What customers ask for vs. what they actually use aren't the same thing. Relay's second most requested feature was a checkbook. Customers demanded it. So they built an awesome one with security controls, thresholds, and approvals. Usage? Not as high as you would think.

Yoseph learned that many SMB requests are really about optionality. Customers wanted to know the checkbook was available, the same way they want to know a bank branch exists even if they never go. You have to listen to feedback, but you also have to make qualitative assessments about what's actually driving the request vs. what customers will use day-to-day.

If customers stick through a sh*tty product, there's something there. In the early days, Relay had 6 business day holds on deposits. It was terrible! Why people put up with it, Yoseph still doesn't know.

One of their early customers, MetalBird, went through some hairy situations with Relay, stuff that would have made most people quit their bank a thousand times. But they stuck around. For Yoseph, that was an early signal of product-market fit: if you create that much friction and your product is that rough and people are still signing up, there must be something really special that they can't find elsewhere.

SMB failure rates don't matter if you target the right segment. People talk about high SMB churn as a reason not to build in the space. Yoseph's take: it only matters if you're focused on the wrong segment.

Of 100,000 businesses transacting on Relay every month, about 15,000 pay for everything. The other 85,000? Some will graduate, some will churn. It doesn't matter. What matters is whether you've built for the segment that actually drives your economics. Even during recessions, business creation goes up as people get laid off and decide to go for it. The structural churn is just part of the model if you've targeted correctly.

Fintech is hard because the systems are complex and you have to earn trust every day. The systems that underpin a business like Relay are genuinely complex. You're dealing with multivariate problems that compound on each other, and you can't move fast and break things when you're handling people's money.

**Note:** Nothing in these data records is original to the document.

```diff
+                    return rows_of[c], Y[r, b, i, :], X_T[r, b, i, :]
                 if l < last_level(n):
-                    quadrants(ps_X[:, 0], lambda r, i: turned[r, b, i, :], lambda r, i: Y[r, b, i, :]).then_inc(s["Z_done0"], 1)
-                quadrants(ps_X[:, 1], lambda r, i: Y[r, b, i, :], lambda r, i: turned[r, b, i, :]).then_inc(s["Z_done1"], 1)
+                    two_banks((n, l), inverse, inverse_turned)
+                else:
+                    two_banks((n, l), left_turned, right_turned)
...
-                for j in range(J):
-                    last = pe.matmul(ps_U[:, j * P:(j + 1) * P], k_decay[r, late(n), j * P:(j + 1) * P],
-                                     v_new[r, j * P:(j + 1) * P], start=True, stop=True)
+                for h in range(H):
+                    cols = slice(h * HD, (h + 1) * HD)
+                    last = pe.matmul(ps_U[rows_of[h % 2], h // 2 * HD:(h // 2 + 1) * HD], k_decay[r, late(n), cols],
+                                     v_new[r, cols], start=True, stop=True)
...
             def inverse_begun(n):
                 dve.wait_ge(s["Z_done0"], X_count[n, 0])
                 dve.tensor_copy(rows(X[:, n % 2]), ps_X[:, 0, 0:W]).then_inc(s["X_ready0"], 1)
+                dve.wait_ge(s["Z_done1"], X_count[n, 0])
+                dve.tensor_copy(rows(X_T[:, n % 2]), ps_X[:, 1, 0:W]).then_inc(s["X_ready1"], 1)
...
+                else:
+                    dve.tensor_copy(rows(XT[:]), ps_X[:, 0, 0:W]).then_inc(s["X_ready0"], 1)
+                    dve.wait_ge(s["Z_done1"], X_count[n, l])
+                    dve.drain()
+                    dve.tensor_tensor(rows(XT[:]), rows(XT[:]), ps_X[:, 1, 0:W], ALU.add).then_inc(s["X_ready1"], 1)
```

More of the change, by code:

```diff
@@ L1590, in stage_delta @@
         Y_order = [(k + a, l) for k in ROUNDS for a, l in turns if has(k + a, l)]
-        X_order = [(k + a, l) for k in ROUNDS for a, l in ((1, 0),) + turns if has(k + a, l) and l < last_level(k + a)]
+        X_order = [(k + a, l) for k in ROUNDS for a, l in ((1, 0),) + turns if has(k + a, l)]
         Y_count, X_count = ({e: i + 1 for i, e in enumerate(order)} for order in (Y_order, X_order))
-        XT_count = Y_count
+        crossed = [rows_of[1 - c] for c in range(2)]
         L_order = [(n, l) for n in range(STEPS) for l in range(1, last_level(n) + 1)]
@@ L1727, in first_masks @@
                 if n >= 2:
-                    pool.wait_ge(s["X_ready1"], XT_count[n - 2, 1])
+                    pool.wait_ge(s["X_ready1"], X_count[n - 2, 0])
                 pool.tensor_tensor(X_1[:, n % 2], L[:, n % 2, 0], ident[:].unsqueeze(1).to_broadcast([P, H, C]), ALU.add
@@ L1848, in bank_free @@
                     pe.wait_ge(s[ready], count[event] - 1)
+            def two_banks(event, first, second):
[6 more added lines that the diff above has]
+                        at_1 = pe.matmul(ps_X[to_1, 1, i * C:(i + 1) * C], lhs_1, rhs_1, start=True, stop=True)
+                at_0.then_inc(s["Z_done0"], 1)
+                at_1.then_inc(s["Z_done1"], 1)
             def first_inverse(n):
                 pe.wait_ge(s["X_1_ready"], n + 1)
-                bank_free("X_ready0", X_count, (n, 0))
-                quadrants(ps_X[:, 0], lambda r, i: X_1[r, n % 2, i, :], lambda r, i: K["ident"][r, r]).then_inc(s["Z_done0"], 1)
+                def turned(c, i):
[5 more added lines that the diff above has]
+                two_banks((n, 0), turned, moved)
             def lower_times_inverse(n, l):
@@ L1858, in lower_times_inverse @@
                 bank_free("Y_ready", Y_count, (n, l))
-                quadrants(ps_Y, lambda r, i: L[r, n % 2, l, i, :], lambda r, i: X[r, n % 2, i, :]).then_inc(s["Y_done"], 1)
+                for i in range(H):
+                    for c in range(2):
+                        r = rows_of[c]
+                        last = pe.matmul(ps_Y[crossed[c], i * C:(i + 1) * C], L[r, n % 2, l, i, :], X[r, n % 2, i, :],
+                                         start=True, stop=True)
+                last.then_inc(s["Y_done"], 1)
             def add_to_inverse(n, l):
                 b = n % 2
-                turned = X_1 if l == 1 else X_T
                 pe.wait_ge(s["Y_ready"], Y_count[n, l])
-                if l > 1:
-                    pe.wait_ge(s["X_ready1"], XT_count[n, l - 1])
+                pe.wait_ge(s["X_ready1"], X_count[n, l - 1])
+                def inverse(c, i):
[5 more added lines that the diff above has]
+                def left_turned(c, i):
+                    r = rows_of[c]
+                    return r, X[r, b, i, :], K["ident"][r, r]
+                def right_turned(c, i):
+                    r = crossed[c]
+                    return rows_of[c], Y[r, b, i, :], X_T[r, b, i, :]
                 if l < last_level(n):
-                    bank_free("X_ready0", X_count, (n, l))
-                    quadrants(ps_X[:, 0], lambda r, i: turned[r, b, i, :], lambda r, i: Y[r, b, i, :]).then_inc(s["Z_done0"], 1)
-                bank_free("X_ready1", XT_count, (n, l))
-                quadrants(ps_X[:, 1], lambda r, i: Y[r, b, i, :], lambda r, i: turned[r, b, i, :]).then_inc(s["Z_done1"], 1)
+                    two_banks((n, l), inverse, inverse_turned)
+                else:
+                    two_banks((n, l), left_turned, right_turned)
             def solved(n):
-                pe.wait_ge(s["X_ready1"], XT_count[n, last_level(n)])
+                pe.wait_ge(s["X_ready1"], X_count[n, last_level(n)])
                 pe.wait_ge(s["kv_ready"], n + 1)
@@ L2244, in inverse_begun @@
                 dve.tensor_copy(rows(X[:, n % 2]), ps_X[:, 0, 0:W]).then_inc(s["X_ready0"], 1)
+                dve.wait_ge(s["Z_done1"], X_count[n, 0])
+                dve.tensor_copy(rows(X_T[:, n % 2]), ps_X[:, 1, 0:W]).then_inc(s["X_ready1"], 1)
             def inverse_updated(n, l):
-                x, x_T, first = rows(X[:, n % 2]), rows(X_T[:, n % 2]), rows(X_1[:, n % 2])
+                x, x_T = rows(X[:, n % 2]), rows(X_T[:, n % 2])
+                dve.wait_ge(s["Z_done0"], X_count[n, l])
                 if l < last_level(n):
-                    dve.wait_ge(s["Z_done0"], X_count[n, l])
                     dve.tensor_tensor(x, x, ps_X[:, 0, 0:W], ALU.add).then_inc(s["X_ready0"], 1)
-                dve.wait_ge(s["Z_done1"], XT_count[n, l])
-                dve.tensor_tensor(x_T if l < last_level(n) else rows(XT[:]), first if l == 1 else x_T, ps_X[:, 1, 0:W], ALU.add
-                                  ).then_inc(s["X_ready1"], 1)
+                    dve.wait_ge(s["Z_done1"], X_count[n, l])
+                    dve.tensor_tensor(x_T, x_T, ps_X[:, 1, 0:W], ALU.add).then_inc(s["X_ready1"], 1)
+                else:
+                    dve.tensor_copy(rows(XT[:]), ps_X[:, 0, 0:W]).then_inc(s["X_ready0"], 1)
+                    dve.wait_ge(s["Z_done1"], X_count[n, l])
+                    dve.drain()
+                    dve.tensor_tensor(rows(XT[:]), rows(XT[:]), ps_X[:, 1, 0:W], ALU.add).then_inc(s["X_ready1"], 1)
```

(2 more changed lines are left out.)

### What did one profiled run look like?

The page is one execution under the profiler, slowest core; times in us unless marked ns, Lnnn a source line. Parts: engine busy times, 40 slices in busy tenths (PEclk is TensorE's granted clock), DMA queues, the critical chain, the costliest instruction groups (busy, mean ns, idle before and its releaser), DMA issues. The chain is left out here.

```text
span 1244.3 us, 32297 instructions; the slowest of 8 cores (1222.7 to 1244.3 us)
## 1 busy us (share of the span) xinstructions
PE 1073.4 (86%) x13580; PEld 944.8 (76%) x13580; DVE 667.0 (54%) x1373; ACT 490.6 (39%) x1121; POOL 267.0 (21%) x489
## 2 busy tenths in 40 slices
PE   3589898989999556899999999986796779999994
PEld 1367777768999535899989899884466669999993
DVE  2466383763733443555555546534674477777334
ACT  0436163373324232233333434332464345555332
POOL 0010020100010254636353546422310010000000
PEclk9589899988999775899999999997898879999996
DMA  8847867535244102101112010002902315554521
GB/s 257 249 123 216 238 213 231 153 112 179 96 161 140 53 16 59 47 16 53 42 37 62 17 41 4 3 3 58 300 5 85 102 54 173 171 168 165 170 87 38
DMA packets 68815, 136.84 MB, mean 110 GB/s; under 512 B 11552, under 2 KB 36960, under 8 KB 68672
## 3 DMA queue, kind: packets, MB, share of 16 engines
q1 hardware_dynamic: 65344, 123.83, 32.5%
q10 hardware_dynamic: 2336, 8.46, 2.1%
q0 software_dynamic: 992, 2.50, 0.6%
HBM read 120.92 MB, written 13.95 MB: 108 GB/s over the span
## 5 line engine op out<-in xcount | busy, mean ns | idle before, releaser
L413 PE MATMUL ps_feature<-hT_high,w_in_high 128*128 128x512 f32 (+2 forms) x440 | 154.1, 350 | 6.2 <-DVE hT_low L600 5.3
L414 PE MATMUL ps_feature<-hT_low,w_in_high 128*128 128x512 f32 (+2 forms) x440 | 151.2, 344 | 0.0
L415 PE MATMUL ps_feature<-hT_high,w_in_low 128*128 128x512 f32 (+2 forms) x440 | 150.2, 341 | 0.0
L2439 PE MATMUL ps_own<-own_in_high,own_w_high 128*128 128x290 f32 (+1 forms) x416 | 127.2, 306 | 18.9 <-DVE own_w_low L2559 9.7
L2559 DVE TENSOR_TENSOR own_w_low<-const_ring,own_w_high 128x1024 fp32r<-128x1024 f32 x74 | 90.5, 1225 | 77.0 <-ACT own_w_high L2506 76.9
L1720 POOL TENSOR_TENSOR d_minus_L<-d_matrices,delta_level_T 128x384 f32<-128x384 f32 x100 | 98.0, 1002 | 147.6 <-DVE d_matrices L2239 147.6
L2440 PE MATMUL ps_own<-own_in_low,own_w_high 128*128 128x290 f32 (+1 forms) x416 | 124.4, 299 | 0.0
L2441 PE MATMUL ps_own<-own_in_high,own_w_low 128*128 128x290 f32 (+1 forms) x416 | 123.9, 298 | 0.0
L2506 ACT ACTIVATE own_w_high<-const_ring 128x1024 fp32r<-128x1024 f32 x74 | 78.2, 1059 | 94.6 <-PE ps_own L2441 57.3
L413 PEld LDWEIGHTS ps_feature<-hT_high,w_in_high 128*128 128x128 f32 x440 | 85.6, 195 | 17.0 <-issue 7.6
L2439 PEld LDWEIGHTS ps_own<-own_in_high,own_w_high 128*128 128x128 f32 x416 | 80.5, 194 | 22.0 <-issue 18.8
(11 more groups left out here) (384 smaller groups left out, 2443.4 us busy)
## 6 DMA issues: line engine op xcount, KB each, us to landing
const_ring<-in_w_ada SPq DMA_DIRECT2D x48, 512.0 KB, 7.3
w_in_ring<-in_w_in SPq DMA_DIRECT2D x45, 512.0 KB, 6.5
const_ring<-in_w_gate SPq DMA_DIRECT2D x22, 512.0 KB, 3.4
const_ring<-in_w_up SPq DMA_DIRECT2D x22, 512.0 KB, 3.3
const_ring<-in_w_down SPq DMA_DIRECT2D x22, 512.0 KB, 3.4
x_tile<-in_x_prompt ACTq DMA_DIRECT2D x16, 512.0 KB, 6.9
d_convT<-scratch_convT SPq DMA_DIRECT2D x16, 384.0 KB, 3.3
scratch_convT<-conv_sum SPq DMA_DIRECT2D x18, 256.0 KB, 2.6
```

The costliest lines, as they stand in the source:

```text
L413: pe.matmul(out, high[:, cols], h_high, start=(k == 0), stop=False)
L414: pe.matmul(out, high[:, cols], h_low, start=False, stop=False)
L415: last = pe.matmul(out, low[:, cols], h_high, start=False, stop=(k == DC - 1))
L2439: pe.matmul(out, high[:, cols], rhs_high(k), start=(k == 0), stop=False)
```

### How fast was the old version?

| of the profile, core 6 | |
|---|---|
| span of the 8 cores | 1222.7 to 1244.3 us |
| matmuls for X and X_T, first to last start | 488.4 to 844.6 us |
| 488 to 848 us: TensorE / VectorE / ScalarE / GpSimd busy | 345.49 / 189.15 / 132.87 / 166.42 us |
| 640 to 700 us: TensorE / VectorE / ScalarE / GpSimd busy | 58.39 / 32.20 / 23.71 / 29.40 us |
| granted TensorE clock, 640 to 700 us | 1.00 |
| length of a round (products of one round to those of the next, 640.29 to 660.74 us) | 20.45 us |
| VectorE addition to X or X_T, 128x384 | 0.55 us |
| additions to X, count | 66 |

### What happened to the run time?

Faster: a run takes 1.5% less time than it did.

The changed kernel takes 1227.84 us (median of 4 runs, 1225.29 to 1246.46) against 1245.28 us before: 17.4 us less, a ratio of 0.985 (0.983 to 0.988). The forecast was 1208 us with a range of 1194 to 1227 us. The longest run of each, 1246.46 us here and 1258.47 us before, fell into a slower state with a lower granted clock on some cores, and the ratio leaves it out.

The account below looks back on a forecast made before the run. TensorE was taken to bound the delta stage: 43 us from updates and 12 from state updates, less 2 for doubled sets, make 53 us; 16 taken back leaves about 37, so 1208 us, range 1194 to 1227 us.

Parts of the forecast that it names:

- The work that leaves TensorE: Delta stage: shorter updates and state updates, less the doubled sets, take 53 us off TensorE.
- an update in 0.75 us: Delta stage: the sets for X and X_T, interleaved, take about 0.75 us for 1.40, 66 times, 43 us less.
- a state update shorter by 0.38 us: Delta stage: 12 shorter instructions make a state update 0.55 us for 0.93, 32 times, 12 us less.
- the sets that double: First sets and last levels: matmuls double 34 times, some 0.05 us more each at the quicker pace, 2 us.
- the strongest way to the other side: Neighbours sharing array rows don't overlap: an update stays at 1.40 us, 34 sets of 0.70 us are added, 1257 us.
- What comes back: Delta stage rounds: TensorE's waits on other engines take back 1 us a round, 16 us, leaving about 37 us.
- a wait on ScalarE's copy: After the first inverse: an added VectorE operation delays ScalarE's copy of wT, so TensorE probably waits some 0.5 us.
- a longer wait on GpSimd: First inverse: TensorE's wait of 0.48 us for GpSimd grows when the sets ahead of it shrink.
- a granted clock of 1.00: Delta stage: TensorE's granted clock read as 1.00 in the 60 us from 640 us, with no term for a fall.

Yoseph had previously worked in software companies where if something goes wrong with your documents, you're sort of mad. The first time something went wrong with a wire at Relay, a customer chewed him out worse than his mom ever has. That's the difference with fintech: you have to earn trust every single day. In 2021, competitors raised orders of magnitude more than Relay and have since struggled or gone sideways. Capital can't solve these problems. It's fundamentally harder than people thought.